As we went to the cemetery the old sheikh said, “There is no mark on the grave of el Afghani but I know its place by the line from two trees which I noted when I first found it.”

We found the two trees and on taking our bearings came to the little plot of ground, absolutely flat and unmarked, where this man, one of the most distinguished Moslems that ever lived, was buried.

• The National Archives, Public Record Office, London, FO371/45210, despatch by Giles Frederick Squire, British minister to Afghanistan.

British Legation, Kabul.
6th January 1944 [read: 1945]

Sir,

1. For the past fortnight the attention of the Afghan Government has been largely devoted to the ceremonies connected with the arrival from Turkey and reinterment at Kabul of the coffin of Sayyid Jamaluddin Afghani. The whole procedure had been planned with a view to promoting Afghan solidarity and stimulating Afghan nationalism by laying emphasis on the example of one of their own countrymen who was also one of the protagonists of Islam in the 19th century and who undoubtedly passed several years of his early manhood in Afghanistan. It is of course unfortunate that, although in India and Afghanistan he appears to be accepted without question as having been a native of Afghanistan, Persian historians state categorically that he was in fact a Persian by birth, having been born near Hamadan.

2. I am told that ever since the time of Amir Habibullah Khan the Afghans have made periodical attempts to have the remains brought back to Afghanistan, but it is only with the recent decision on the part of the Turkish Government to remove the original tomb in Istanbul to make room for a road improvement scheme that they have been successful.

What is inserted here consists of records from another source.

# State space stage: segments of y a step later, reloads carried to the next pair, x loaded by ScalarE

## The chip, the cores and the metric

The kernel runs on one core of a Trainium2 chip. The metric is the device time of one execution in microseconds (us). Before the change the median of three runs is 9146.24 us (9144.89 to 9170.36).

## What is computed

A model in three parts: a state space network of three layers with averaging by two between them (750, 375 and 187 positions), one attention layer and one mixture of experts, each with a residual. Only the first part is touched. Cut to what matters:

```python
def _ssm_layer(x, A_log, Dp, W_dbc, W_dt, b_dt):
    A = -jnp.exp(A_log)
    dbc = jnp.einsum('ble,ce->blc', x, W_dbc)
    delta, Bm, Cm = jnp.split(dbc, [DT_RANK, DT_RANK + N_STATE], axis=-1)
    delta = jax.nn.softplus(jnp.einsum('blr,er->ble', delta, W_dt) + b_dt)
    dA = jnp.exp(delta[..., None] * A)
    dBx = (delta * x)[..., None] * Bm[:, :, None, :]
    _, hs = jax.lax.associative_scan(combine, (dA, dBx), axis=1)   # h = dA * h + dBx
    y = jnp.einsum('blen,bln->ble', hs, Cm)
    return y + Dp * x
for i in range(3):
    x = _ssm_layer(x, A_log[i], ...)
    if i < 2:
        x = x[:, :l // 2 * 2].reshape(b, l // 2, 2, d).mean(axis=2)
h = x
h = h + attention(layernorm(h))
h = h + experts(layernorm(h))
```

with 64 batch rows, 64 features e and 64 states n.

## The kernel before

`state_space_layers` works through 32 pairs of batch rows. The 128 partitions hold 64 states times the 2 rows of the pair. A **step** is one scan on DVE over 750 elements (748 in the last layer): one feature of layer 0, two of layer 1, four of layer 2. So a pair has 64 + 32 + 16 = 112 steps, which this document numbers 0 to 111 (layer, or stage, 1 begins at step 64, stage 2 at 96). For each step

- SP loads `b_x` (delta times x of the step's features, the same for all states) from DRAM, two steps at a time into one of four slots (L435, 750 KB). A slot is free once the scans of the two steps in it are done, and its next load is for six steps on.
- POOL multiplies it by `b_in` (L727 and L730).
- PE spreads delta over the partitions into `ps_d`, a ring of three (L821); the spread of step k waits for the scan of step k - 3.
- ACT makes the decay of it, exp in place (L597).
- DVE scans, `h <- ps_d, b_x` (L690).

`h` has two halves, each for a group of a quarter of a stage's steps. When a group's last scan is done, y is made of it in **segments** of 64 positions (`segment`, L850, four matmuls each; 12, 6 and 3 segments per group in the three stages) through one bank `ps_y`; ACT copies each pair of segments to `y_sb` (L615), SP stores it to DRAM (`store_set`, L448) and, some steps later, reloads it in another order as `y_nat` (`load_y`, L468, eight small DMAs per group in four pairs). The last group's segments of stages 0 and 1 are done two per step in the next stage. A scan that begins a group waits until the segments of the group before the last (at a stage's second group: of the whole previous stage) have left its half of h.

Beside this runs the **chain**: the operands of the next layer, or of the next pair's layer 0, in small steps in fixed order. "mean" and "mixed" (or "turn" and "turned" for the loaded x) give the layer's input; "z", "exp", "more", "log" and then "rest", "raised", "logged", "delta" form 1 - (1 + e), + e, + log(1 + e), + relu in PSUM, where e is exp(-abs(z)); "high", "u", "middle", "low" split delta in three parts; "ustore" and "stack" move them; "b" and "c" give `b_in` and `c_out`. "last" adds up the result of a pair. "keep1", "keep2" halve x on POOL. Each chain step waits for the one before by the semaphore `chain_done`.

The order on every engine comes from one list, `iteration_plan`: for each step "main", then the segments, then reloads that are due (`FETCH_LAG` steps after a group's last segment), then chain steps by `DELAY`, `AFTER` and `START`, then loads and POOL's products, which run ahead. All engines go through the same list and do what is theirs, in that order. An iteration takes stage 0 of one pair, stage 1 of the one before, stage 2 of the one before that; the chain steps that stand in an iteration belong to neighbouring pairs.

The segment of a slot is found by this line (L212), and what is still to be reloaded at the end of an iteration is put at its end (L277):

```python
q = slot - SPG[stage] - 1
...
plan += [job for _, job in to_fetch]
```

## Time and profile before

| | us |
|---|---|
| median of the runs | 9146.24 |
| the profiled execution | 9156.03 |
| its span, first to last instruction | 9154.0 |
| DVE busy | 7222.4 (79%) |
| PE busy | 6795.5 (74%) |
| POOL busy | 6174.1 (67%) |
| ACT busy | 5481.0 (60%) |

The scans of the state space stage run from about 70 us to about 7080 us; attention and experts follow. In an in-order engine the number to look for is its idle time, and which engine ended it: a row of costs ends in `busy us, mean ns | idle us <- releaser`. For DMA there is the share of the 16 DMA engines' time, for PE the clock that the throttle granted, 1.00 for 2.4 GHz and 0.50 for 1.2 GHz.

3. Preliminary arrangements were made by the Afghan Ambassador at Ankara in consultation with his Government with some secrecy in order if possible to avoid arousing the opposition of the Persians in time for them to sabotage the project. This object appears to be achieved but by a somewhat narrow margin. The coffin, accompanied by the Afghan Minister in Iraq, was brought first to Baghdad, and thence by air to Karachi. From there it was brought by train successively to Lahore, Peshawar, Jalalabad and finally to Kabul. After being met at Dakkar [read: Dakka] by a deputation specially sent from Kabul for the purpose, the coffin was brought to Jalalabad where, the Prime Minister, who is in residence there, took the leading part in its reception. The last stage of the journey to Kabul was made on December 30th. The cortege was met at Bagrami some 6 miles out of town by Cabinet Ministers, important civil and military officials, members of [the] National Assembly and other notables, and escorted in state to the Assembly Hall of the Faculty of Law which is temporarily housed in Habibiya College where the coffin remained for the night guarded by students. The streets were lined by police and military and the population of Kabul and the surrounding villages were turned out by order to view the procession.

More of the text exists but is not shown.